Le restrizioni alle proteste attuate in seguito all’attacco terroristico di Bondi saranno revocate, ha annunciato il commissario di polizia del NSW.
Mal Lanyon ha affermato che le restrizioni alle riunioni pubbliche, introdotte nel tentativo di sedare qualsiasi divisione sociale e tensione nella comunità in seguito alla sparatoria, sono state lasciate scadere questa mattina.
”Anche se la dichiarazione di restrizione delle riunioni pubbliche è stata revocata oggi, voglio che la comunità consideri e rispetti gli altri”, ha detto.
“Questo è ancora il momento della calma. Mancano due mesi al peggior incidente terroristico che abbiamo avuto nel Nuovo Galles del Sud.
“Vogliamo lavorare a stretto contatto con quegli organizzatori per esercitare la libertà di parola e riunirci in pubblico. Continueremo a farlo.
“Vogliamo garantire che la sicurezza pubblica sia al fianco dell’assemblea pubblica e lavoreremo a stretto contatto con gli organizzatori per garantire che ciò accada”.
L’allentamento delle restrizioni arriva appena una settimana dopo che una protesta contro la visita di stato del presidente israeliano Isaac Herzog è stata segnata da scene caotiche e violente fuori dal municipio di Sydney.

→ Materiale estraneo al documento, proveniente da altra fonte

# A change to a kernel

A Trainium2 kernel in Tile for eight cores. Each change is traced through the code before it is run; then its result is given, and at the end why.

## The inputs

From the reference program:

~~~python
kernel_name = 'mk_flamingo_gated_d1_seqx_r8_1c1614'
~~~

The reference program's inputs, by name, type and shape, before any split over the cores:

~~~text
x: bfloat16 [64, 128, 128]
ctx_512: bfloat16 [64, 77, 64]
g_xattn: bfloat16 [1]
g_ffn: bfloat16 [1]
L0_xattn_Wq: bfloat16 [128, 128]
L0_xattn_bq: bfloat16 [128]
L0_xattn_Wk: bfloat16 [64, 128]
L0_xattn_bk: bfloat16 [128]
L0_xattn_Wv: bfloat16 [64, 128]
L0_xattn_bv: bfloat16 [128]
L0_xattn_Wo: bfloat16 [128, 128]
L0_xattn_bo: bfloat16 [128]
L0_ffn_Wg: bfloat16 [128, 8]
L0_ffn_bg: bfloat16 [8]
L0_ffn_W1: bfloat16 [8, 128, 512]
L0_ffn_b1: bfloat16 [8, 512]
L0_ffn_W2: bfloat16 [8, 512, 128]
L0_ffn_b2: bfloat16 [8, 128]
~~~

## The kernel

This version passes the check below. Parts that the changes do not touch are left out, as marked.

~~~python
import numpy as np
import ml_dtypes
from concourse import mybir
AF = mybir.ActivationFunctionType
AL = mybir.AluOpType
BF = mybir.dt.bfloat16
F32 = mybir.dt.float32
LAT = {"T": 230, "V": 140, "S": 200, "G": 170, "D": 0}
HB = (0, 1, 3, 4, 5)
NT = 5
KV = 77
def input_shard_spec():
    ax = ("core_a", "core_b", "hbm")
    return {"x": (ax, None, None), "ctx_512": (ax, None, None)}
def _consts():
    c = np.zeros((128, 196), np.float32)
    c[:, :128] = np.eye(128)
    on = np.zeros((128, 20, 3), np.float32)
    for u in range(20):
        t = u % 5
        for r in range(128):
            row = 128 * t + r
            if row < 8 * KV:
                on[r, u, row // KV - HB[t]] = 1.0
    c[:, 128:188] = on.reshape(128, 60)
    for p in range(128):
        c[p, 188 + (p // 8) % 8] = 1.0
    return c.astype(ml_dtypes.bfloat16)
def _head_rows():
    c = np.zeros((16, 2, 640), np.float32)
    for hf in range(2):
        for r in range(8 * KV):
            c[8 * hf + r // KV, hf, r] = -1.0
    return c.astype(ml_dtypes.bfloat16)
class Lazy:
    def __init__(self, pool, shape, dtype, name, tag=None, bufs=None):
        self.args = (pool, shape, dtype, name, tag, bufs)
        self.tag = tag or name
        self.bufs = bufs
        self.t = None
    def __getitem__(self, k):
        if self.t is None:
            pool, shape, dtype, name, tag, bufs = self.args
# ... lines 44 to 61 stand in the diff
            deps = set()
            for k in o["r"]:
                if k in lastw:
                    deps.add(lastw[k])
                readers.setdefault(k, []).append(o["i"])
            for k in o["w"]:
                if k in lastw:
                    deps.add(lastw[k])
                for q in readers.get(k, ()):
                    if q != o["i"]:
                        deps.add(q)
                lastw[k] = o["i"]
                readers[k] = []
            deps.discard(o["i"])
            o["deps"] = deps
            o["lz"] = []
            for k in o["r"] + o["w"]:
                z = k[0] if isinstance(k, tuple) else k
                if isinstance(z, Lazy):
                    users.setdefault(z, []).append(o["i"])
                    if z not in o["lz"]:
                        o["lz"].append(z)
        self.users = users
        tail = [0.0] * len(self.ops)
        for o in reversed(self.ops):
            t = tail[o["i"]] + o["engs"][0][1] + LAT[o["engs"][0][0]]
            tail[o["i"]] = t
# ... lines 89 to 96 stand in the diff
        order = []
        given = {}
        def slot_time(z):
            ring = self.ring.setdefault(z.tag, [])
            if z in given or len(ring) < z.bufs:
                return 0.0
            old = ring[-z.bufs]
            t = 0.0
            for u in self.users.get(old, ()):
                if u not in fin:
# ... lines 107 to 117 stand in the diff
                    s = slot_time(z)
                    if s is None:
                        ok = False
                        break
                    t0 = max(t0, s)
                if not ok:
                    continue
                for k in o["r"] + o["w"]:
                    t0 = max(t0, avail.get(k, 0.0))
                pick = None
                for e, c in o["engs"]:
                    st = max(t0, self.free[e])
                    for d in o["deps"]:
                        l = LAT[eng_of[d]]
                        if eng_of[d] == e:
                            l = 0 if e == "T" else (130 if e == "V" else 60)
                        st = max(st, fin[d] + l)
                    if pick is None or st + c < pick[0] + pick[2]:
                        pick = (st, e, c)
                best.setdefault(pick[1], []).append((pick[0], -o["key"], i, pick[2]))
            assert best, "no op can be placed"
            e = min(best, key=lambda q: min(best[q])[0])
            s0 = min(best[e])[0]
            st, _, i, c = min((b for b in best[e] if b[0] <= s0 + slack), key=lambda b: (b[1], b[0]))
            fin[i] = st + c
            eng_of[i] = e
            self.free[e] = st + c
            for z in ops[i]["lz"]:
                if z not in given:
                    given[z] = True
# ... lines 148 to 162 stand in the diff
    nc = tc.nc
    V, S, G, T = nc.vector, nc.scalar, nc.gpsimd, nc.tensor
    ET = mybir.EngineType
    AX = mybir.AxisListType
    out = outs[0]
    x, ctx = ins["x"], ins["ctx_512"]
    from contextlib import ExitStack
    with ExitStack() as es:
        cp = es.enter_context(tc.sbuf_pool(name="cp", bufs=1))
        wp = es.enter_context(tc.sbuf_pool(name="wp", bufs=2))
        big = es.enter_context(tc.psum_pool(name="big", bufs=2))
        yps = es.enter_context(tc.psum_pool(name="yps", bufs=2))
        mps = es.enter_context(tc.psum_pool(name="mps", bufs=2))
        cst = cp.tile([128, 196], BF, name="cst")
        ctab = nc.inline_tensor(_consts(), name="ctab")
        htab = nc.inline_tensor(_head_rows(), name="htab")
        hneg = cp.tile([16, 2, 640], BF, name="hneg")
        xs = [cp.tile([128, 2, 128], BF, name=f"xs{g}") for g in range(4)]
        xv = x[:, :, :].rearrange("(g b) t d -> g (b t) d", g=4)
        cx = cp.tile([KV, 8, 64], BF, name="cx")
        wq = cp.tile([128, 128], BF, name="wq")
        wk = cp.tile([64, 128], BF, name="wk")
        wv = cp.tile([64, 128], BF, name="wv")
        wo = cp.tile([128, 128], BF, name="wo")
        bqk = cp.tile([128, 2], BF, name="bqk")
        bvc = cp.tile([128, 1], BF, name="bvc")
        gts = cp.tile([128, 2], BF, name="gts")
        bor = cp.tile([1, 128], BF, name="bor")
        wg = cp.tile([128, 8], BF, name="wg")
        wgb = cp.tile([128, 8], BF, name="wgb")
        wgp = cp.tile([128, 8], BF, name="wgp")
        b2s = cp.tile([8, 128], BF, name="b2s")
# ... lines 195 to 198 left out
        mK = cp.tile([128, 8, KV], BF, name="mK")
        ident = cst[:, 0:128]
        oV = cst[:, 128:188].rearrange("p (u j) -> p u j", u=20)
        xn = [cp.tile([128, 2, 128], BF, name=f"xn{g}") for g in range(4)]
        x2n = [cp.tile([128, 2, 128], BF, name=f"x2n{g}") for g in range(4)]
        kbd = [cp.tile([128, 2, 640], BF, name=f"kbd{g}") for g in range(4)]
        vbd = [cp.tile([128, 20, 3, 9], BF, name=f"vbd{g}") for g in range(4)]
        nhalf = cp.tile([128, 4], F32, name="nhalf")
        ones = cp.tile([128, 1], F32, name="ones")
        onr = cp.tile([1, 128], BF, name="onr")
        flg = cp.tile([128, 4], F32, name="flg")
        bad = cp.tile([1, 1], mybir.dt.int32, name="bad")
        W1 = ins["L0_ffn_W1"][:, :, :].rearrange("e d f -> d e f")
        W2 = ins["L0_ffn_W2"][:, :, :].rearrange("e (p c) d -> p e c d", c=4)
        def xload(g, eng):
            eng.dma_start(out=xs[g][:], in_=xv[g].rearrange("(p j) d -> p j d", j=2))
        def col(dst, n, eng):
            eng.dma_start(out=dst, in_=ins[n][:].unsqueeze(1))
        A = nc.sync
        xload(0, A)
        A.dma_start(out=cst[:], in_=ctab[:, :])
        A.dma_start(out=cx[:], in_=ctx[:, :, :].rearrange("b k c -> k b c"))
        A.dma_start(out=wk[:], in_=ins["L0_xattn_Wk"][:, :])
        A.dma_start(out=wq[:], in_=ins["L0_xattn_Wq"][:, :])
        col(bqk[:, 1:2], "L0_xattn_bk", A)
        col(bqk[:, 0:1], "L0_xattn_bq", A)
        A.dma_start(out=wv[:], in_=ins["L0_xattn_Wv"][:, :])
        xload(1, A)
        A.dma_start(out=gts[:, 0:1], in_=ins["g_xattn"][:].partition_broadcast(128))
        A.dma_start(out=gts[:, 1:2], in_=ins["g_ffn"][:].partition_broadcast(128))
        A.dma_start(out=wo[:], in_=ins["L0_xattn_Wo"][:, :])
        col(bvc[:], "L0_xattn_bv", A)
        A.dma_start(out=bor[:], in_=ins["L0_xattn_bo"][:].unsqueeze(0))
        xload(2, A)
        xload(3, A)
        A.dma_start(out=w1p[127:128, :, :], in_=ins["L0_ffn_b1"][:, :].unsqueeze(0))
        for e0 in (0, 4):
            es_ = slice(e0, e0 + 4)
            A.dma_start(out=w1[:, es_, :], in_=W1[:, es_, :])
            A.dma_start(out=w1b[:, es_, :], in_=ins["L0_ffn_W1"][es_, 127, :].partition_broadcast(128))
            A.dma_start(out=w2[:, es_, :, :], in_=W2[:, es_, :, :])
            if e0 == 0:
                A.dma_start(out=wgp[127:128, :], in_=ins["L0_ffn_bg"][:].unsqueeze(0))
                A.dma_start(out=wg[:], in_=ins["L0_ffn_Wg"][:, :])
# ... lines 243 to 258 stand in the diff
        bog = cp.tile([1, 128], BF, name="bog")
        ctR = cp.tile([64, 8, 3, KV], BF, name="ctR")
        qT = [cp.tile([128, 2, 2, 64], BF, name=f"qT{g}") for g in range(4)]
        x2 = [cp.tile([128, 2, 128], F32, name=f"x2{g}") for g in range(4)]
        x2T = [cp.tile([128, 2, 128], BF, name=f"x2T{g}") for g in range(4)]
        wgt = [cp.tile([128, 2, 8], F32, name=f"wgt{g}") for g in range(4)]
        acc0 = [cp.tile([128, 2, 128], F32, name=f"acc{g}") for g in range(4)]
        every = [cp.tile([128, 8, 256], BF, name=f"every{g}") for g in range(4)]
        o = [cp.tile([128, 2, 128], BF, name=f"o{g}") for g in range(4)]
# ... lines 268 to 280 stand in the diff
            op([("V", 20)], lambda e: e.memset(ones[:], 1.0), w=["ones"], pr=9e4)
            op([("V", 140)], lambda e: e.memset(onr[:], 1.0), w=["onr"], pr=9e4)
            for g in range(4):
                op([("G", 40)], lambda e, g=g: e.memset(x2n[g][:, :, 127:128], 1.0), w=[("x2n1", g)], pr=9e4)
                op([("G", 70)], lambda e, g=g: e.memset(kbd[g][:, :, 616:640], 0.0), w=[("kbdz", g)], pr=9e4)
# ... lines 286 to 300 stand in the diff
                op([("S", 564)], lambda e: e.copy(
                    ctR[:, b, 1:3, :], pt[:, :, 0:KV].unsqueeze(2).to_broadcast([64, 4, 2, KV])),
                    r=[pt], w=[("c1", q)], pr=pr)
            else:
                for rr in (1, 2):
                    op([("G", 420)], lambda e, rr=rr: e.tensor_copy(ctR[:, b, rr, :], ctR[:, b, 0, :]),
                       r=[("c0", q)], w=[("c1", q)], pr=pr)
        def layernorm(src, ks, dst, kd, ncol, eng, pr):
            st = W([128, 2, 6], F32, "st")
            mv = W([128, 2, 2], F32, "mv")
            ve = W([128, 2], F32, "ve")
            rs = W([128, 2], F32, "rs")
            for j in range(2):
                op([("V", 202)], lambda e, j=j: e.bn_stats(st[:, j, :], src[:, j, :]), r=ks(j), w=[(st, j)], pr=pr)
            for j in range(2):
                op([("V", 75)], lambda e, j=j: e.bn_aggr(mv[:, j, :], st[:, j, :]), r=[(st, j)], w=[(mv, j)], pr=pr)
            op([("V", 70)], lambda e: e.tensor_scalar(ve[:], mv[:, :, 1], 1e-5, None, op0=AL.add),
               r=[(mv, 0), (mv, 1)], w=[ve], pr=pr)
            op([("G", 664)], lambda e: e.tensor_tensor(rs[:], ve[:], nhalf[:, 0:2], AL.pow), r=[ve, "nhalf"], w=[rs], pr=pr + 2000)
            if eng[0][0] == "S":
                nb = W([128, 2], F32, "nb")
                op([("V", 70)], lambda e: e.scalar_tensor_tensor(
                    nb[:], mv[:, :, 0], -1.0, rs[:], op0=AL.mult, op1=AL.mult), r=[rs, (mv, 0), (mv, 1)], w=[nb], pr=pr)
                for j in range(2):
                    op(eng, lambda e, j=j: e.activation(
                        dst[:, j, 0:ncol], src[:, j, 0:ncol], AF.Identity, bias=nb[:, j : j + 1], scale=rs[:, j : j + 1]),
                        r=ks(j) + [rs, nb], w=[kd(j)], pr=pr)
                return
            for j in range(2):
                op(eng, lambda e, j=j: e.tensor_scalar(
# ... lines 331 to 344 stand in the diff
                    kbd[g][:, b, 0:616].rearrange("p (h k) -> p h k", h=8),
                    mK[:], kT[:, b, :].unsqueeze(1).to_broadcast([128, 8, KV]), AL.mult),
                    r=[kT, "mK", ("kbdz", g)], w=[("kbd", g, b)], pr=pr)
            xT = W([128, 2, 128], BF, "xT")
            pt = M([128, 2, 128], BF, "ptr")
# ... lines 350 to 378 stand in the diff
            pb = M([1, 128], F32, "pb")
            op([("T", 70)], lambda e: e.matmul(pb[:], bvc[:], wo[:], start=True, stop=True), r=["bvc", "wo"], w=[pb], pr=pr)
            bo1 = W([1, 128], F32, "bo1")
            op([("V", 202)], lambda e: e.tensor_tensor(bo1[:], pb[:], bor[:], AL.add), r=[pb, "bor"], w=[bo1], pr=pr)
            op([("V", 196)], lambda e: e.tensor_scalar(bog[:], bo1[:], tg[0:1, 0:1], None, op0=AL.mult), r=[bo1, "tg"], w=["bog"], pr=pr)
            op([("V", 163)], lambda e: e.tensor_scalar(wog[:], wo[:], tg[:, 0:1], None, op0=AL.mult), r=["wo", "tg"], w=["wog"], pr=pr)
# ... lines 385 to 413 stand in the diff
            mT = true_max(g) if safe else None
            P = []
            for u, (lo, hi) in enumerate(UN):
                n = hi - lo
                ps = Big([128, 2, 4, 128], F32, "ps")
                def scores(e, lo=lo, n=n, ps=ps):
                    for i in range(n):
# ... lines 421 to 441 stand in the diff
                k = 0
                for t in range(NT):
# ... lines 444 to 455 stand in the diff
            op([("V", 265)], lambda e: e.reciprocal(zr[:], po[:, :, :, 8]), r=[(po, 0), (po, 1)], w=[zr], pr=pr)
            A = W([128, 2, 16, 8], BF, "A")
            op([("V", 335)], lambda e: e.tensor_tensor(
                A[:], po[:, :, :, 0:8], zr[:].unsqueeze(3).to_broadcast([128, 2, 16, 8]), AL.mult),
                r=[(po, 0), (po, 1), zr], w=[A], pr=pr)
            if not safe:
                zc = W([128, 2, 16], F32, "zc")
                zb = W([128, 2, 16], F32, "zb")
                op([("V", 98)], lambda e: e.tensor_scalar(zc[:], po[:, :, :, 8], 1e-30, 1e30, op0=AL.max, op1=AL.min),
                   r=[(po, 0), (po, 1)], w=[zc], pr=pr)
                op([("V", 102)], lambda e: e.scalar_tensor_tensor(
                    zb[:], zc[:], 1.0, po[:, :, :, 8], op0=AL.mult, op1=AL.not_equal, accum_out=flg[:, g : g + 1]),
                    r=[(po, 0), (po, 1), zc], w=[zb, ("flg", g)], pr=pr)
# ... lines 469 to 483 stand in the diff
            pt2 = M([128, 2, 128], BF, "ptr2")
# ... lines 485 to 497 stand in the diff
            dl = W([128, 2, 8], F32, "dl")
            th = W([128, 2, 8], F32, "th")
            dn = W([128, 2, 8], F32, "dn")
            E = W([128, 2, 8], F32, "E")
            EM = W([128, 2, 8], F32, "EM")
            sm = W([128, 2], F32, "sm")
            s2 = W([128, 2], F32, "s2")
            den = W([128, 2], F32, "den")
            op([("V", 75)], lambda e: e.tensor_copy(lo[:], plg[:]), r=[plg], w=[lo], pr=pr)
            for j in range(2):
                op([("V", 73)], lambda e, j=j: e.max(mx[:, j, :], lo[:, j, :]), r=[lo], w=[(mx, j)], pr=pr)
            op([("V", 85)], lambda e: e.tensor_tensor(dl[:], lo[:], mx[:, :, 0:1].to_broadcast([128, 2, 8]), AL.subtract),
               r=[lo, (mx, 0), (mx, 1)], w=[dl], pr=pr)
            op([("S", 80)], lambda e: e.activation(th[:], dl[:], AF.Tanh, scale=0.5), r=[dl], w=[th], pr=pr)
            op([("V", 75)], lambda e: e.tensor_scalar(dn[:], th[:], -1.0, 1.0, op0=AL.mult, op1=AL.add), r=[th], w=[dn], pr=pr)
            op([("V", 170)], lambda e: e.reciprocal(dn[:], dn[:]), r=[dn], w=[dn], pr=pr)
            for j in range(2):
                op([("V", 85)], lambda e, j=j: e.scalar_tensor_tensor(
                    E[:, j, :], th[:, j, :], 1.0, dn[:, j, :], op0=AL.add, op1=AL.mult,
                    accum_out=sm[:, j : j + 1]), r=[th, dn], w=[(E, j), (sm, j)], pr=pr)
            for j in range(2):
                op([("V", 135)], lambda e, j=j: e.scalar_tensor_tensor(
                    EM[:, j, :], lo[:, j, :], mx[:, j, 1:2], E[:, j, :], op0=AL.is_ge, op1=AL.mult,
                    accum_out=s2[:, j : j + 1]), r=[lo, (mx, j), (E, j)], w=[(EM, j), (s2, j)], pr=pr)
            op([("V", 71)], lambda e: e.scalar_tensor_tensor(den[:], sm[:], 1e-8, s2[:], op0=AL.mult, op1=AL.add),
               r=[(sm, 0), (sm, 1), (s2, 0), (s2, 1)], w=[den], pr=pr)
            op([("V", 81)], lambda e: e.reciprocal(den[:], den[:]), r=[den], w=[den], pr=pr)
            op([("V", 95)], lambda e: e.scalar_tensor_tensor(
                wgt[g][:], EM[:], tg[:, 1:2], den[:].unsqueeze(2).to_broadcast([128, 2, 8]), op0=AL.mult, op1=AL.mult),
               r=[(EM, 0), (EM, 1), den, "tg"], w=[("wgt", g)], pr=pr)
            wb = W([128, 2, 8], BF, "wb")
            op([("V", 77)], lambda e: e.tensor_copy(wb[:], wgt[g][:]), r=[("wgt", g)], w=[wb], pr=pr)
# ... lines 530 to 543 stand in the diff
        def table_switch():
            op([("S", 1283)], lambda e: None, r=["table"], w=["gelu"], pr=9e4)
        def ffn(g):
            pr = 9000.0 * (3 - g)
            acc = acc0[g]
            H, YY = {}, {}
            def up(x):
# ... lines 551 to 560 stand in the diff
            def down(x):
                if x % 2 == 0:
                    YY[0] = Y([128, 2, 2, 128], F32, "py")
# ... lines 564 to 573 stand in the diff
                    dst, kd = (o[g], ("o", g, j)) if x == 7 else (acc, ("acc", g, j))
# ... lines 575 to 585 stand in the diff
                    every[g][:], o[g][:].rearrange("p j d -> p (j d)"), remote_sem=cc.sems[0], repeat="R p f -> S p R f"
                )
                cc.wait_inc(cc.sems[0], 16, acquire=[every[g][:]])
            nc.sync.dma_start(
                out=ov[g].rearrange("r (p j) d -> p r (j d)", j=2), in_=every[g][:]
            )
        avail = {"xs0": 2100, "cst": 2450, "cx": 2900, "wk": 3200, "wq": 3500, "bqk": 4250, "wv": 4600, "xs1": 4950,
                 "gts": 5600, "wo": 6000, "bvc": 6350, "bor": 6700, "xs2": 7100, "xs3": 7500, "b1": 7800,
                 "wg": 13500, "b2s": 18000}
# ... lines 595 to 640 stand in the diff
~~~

L’annuncio di oggi significa che le assemblee pubbliche non sono più limitate in nessuna zona di Sydney o nei sobborghi orientali.
L’organo di vigilanza della polizia sta indagando sulle azioni degli agenti durante quell’evento, dopo che sono emerse riprese in cui la polizia sembrava prendere a pugni alcuni manifestanti e dividere un gruppo di fedeli nel mezzo della preghiera.
Sia Lanyon che il premier del NSW Chris Minns hanno difeso le azioni della polizia durante la protesta.